Pour décarboner, les chargeurs commencent peu à peu à unir leurs forces
Par Mehdi Arhab | Le | Green
La nouvelle année n’est pas synonyme de rupture, aussi bien pour Républik Supply, ses clubs et ses habitués. Ce mardi 10 janvier, une dizaine de directeurs Supply Chain a assisté au premier club de l’année. Et leurs enjeux, eux également, n’ont pas changé. Mutualisation, décarbonation et optimisation des coûts … Les donneurs d’ordres se creusent les méninges pour penser des supply chain durables et un transport plus vertueux. L’exemple de la coalition des chargeurs est en ce sens une parfaite illustration.
L’union fait la force. Du moins, pour les plus audacieux de ce monde. Alors que le transport maritime représente actuellement 3 % des émissions de gaz à effet de serre (GES) dans le monde selon l’Organisation maritime internationale (OMI), il pourrait, si le secteur n’entame pas de profondes transformations, en représenter 17 % à l’horizon 2050. Par ailleurs, en plus des émissions carbones, les navires relâchent dans l’atmosphère des particules de soufre extrêmement dangereuses pour la santé et toxiques à l’endroit de l’environnement. Pour échapper à un tel désastre, l’OMI estime que les émissions de GES devront être au moins réduites de moitié.
De nombreux chargeurs semblent avoir bien compris les risques et multiplient les initiatives pour décarboner le transport maritime de leurs marchandises, tout bonnement nécessaire pour le bon fonctionnement du commerce international. La plus emblématique : la mutualisation, une tendance qui se diffuse.
Faire ensemble ce que l’on faisait seul
Comme le font remarquer les convives du dîner-débat, mutualiser son transport revient finalement à manœuvrer de manière conjointe sur des opérations menées seul. Un changement d’attitude et de paradigme décidés par plusieurs chargeurs, réunis dans la fameuse coalition des chargeurs. « Nous sommes incapables d’avancer seuls », assure l’un des invités. Celle-ci s’est engagée à verdir la flotte des navires, afin de faire en sorte que les transporteurs décarbonent leur activité plus rapidement. « C’est un levier extrêmement puissant. Cette expérience permet aux chargeurs de promouvoir une technologie d’avenir et de positionner la France sur le sujet », commente simplement l’un des invités.
Le projet, porté par France Supply Chain et l’AUTF, constitue finalement une petite révolution, tant les offres alternatives aux navires traditionnels sont peu existantes. Les démarches. « À ma connaissance, nous sommes les seuls en France à agir de la sorte », avance Valérie Macrez de France Supply Chain et intervenante en qualité d’experte sur le sujet.

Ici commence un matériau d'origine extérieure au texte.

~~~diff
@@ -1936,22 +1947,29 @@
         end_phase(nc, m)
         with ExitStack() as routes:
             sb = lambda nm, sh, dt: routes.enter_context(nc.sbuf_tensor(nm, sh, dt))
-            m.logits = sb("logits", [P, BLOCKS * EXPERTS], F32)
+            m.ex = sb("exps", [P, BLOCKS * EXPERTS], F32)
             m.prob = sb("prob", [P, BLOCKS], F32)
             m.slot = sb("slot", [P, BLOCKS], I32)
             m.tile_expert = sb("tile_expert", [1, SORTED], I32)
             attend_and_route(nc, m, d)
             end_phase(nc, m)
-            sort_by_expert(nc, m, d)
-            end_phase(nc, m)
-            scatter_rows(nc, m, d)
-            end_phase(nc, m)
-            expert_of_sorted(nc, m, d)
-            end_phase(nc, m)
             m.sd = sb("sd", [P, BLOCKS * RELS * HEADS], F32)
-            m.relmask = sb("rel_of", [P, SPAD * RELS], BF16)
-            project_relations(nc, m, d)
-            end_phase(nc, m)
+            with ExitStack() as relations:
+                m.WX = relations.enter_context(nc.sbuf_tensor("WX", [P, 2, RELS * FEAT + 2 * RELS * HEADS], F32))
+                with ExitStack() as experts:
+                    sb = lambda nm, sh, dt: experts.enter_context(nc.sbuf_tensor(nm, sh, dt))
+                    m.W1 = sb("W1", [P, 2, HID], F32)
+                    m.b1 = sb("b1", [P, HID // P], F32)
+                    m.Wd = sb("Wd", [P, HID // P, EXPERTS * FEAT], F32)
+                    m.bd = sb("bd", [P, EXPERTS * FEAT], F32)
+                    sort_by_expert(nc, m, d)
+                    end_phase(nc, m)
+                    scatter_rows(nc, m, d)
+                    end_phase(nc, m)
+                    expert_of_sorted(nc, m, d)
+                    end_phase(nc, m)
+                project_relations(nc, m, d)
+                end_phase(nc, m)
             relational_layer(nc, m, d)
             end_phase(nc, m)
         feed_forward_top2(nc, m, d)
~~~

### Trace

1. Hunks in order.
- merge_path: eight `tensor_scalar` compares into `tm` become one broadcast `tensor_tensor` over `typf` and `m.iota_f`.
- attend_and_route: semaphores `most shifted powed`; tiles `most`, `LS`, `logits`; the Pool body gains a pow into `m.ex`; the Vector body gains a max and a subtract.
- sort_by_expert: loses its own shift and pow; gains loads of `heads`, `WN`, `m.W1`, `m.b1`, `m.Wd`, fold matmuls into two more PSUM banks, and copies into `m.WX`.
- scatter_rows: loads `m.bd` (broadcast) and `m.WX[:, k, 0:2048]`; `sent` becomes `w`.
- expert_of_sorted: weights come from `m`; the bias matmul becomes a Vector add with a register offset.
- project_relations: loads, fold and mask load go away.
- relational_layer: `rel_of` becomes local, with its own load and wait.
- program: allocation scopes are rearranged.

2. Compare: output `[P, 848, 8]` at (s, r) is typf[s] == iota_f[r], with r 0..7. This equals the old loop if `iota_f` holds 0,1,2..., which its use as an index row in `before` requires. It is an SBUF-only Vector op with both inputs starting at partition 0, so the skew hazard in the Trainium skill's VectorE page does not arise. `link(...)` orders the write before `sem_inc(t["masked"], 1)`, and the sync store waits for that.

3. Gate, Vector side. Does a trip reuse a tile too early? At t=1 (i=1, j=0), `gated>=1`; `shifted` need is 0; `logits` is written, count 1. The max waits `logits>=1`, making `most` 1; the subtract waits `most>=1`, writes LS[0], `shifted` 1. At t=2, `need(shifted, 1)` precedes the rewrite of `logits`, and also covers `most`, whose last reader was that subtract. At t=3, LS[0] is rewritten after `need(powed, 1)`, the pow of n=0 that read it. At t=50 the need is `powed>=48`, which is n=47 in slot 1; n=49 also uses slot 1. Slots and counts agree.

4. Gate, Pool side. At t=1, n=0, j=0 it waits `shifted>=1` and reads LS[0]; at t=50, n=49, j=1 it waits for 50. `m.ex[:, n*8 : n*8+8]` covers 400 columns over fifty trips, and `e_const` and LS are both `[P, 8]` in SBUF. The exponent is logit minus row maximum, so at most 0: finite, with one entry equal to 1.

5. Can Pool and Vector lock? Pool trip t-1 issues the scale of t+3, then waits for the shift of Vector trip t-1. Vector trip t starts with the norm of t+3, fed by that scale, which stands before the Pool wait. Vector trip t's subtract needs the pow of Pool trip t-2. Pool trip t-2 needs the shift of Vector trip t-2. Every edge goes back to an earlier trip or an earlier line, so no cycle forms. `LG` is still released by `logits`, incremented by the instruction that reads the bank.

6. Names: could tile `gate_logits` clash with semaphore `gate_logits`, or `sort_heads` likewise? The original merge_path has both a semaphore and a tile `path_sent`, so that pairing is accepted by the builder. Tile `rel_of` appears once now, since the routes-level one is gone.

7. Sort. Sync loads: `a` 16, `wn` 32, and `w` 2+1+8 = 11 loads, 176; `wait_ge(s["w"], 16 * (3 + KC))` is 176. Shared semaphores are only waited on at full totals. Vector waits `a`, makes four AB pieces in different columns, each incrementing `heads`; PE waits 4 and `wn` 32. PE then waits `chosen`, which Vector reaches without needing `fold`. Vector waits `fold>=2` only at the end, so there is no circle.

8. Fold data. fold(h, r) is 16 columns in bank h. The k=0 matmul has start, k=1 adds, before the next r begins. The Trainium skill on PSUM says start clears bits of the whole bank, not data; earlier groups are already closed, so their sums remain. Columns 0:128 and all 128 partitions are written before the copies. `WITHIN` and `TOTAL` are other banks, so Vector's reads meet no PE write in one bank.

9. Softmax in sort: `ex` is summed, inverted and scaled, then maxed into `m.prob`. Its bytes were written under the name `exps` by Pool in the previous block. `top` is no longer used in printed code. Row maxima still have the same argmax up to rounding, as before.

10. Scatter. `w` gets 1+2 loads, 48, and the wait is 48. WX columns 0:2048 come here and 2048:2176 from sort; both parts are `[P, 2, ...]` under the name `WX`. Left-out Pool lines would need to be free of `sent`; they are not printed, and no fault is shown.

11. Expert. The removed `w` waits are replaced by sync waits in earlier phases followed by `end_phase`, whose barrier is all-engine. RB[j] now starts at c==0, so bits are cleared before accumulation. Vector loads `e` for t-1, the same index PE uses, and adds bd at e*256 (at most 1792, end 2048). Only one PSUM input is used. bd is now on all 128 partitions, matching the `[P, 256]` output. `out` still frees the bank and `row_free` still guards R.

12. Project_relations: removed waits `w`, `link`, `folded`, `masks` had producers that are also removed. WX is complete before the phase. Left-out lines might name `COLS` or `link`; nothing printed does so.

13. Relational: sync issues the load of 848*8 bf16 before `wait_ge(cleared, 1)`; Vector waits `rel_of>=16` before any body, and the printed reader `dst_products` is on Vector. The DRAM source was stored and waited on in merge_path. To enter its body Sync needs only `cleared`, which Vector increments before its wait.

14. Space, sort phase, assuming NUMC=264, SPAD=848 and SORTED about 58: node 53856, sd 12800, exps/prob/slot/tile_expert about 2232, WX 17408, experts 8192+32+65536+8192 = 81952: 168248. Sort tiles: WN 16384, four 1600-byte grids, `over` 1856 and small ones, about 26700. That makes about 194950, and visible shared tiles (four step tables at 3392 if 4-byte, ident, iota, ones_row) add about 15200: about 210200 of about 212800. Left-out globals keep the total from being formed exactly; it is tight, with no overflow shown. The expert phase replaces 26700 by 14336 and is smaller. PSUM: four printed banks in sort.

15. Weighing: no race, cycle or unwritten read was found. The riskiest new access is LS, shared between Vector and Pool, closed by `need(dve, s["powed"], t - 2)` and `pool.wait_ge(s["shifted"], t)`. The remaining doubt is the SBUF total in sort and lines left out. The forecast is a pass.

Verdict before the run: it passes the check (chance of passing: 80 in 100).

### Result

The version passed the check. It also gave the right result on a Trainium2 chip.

Un contexte tendu qui favorise l’innovation
Dans un contexte somme toute tendu ces trois dernières années, France Supply Chain et l’AUTF ont fait front commun et lancé un appel d’offres pour la mise en place d’une ligne régulière de transport à propulsion vélique. Celle-ci lie l’Europe et les États-Unis. Une démarche qui constitue l’étincelle de la création de la coalition des chargeurs et qui prend la forme d’une association baptisée LCMT (Low Carbon Maritim Transport). Au sein de cette coalition, chaque chargeur s’engage sur un volume précis. En effet, ceux-ci s’engagent à remettre un certain nombre de containeurs par semaine. Aujourd’hui, une vingtaine de chargeurs, parmi lesquels Michelin ou encore le Groupe Avril, sont engagés dans ce projet d’envergure.
Réinventer le transport transatlantique
Ledit projet porte sur deux lignes de transport, avec un départ hebdomadaire et une promesse ambitieuse : traverser l’Atlantique avec une capacité de transport de plus de 600 containers en une douzaine de jours, avec une vitesse moyenne de 10 à 11 nœuds. Les deux lignes, Europe du nord et Europe du sud, sont à destination de New-York et Charleston et devraient être mises en service dans les années à venir. Pour rappel, le projet de Zéphyr et Borée avait été retenu l’été dernier parmi les trois candidats présélectionnés.
Un engagement long terme et bénéfique
Pour marquer les esprits, l’engagement des chargeurs est long de 10 ans. Les chargeurs ne connaîtront au demeurant aucune fluctuation de prix due à de possibles variations des coûts de l’énergie. Une manière donc pour ces derniers de lisser sur 10 ans le coût du fret maritime. Sur le plan des économies carbones, intérêt majeur de la démarche, l’association estime réduire de plus de 50 % les émissions carbones. Une véritable prouesse. « Il n’existe que très peu de manière de réduire l’empreinte environnementale du fret maritime », note l’un des intervenants.